How Experienced Developers Actually Use AI Agents in Their Daily Work

If you’ve been on social media lately, you might think that the future of software engineering is “vibe coding”. Just describe what you want in natural language, let the AI agent do its thing, and never read a diff again. Some people even claim to run dozens of agents simultaneously to build massive software autonomously.

But is that how experienced developers actually work with AI agents?

Talking about it with my peers, I kept hearing a different story. The developers I know are not “vibing” code. I thought maybe we’re working wrong, because we really don’t like this approach. But me and my friends, we’re a bit strange, because we love to code. Giving up control to an agent and not reviewing its output just doesn’t feel right.

Well, we’re not alone in that feeling!

A research study from UC San Diego and Cornell University decided to find it out, and their findings tell a different story from what we see in the media.

In this article, I want to walk through the key insights from the paper “Professional Software Developers Don’t Vibe, They Control: AI Agent Use for Coding in 2025” (Huang et al., 2025), and share my perspective on what this means for us as software engineers.

The Study

The researchers conducted a two-part study: 13 field observations (watching real developers use agents in real tasks) and a qualitative survey of 99 experienced developers (all with 3+ years of professional experience). They investigated four key questions:

  1. Motivations: what do experienced developers care about when using agents?
  2. Strategies: what strategies do they use?
  3. Suitability: what tasks are agents good (or bad) for?
  4. Sentiments: how do they feel about it?

The most important finding: professional developers do not vibe code. Instead, they carefully control the agents through planning and supervision, leveraging their expertise to guide results.

Vibe Coding vs. Controlled Coding

The term “vibe coding” was popularized by Andrej Karpathy to describe a style of AI-assisted development where you “fully give in to the vibes”, “forget that the code even exists”, and “don’t read the diffs anymore”. It sounds liberating for some of us, and for quick prototypes or personal experiments, it might be fun.

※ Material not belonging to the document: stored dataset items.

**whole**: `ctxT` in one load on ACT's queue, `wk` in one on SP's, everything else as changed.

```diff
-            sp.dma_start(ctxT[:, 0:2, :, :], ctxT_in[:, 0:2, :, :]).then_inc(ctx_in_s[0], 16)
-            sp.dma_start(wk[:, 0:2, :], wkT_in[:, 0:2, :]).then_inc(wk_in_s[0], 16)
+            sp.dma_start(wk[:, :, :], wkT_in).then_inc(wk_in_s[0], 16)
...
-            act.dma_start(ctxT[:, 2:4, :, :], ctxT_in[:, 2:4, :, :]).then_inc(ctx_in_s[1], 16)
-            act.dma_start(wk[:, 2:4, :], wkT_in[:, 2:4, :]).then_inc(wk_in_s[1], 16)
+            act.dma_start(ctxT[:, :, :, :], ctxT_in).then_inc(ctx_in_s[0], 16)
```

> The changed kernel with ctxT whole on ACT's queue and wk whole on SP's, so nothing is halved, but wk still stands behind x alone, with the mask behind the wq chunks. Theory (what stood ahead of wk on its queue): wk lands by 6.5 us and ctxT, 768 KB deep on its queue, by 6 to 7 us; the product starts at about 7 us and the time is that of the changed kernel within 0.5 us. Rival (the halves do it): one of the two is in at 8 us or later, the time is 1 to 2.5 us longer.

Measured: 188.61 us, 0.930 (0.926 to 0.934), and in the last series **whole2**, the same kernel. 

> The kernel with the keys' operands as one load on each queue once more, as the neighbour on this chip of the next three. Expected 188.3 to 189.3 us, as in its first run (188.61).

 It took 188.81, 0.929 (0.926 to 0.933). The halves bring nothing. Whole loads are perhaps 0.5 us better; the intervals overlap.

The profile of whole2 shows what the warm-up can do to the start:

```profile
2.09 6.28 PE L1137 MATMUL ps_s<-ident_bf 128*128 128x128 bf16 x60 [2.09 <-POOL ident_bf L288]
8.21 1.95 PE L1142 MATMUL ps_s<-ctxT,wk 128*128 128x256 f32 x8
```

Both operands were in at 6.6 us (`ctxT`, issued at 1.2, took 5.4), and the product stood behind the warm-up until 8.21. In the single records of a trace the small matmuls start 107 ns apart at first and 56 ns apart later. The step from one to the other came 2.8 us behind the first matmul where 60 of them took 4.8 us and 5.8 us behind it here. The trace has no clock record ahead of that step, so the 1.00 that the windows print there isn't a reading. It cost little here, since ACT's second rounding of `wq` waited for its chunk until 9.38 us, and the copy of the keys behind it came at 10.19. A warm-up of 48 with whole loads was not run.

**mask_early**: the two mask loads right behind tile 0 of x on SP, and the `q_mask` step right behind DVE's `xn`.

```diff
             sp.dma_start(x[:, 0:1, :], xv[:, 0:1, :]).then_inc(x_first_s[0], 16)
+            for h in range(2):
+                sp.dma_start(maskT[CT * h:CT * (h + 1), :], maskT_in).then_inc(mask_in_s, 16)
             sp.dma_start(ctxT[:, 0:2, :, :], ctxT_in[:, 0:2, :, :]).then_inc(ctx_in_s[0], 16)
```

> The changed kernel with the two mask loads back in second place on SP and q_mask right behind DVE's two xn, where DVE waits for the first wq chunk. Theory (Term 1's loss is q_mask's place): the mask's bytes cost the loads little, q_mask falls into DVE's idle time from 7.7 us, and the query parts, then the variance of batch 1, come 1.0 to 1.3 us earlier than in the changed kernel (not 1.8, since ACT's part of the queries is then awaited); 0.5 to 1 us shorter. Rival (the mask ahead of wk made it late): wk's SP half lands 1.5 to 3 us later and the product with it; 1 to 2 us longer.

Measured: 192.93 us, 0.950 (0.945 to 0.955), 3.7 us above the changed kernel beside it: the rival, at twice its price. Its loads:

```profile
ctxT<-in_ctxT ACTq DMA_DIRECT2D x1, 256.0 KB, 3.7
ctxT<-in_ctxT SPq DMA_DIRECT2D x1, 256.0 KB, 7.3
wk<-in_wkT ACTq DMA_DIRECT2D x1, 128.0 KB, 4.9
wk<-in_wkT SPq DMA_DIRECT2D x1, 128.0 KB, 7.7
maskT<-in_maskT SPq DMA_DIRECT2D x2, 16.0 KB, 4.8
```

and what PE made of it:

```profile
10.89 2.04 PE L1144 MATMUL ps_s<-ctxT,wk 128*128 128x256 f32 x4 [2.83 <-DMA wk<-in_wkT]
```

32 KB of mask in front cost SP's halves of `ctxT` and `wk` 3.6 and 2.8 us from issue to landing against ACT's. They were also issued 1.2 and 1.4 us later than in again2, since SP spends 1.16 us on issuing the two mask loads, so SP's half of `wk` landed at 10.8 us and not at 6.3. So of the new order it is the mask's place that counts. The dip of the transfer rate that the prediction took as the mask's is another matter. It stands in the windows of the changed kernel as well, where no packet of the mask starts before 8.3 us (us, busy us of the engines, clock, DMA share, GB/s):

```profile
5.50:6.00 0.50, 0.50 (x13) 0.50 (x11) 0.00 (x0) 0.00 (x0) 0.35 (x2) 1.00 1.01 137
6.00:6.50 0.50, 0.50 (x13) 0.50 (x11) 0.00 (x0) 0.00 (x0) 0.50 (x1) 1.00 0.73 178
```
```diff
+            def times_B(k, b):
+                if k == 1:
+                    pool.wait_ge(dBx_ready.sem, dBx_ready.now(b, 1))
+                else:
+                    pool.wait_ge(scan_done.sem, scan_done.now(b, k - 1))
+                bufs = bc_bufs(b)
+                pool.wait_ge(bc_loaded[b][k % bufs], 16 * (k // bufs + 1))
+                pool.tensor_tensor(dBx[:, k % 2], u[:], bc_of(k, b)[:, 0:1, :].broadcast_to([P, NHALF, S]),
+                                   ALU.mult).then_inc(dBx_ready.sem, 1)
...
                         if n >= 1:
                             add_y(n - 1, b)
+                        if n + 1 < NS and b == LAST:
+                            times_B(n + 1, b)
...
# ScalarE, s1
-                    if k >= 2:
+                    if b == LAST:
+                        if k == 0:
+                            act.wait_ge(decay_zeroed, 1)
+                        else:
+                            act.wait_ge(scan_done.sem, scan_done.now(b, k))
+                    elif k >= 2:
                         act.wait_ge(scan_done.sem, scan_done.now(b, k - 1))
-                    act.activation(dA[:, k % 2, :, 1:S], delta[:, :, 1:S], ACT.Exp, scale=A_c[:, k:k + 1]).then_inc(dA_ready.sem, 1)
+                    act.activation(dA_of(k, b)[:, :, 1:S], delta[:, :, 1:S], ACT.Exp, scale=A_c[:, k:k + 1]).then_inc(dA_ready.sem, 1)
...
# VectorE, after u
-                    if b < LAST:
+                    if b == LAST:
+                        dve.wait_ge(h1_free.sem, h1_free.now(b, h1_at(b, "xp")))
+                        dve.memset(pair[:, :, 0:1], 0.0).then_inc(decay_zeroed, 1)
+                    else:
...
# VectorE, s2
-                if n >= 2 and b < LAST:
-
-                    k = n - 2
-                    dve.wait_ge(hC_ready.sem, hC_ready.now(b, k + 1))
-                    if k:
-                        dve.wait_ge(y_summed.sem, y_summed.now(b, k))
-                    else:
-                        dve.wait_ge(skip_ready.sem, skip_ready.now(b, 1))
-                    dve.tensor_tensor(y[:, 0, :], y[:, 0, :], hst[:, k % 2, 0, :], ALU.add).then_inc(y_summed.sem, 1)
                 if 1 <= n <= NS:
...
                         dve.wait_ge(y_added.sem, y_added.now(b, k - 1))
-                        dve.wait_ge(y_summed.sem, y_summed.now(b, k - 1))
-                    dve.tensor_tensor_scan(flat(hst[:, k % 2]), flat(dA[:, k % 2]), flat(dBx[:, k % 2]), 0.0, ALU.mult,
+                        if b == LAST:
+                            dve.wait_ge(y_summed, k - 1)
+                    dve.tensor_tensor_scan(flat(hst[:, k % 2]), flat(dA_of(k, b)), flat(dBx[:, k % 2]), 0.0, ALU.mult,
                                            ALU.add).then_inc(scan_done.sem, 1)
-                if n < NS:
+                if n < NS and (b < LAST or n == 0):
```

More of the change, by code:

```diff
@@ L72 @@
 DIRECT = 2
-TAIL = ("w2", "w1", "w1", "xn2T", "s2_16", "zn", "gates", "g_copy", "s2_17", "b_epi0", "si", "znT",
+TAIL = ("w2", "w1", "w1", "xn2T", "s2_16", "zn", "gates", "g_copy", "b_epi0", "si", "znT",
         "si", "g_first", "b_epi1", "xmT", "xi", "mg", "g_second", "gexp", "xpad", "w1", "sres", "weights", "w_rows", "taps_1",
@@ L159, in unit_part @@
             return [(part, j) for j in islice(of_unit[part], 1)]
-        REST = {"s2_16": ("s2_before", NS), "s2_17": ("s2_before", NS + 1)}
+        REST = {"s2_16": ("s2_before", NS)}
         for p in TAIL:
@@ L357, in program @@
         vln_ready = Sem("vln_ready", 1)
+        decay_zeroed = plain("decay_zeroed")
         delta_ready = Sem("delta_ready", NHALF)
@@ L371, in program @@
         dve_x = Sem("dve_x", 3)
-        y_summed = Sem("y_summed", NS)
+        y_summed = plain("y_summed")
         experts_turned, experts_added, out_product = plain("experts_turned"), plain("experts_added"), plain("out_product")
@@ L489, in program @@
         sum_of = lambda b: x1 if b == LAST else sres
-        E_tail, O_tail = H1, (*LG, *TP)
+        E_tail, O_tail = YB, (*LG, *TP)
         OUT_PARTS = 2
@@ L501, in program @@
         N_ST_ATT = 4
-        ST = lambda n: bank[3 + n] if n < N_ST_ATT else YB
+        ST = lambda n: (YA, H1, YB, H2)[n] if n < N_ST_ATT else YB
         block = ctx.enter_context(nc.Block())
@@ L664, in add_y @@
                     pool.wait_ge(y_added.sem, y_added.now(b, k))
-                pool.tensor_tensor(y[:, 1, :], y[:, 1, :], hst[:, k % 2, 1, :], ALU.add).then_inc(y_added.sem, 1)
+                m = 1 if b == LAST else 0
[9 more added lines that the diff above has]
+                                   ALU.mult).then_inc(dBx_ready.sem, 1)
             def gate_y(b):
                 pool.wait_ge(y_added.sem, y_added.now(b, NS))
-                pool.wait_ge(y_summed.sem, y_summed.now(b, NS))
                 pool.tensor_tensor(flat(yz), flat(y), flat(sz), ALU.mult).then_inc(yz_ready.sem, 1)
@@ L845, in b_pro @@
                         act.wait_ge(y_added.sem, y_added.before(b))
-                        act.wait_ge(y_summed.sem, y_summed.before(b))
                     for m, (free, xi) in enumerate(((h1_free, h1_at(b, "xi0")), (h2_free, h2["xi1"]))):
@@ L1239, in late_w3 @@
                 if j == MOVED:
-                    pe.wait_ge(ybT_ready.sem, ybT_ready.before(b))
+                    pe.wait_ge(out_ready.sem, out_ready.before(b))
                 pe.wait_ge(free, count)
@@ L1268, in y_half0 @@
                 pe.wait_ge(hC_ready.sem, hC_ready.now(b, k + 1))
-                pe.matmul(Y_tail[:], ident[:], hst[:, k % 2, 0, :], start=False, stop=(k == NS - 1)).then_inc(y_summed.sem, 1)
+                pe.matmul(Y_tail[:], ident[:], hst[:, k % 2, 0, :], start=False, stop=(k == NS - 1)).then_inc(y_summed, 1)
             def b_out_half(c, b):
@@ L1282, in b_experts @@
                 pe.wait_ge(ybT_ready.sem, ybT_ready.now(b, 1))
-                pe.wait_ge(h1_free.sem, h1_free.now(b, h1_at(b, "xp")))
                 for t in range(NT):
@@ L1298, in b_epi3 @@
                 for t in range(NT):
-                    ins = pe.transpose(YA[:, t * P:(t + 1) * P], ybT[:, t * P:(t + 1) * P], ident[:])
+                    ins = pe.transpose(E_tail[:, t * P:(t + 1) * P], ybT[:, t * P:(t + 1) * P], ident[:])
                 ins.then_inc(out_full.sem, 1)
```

But the research shows that experienced developers take a fundamentally different approach. They don’t hand over control to the agent. They treat the agent more like a junior developer who needs clear instructions, constant supervision, and thorough code review.

In practice, controlled coding starts with planning before delegating. Developers think through the architecture and break down problems into smaller, well-defined tasks before asking the agent to implement anything. They then provide rich context; writing detailed prompts, referencing existing code, explaining constraints, and setting expectations for the output. Once the agent produces something, they validate every output, reviewing all generated code, running tests, and verifying that the agent didn’t introduce subtle bugs or unnecessary complexity. And when the agent gets it wrong (and it does), they iterate and correct, refining prompts, rejecting outputs, and guiding the agent toward the correct solution.

In other words, the workflow is not “ask and accept”. It’s “plan, delegate, review, and correct”. The agent accelerates execution, but the developer remains the architect.

Why Experience Matters More Than Ever

Here’s the paradox of AI coding agents: the tool that promises to make coding accessible to everyone actually requires deep expertise to use well.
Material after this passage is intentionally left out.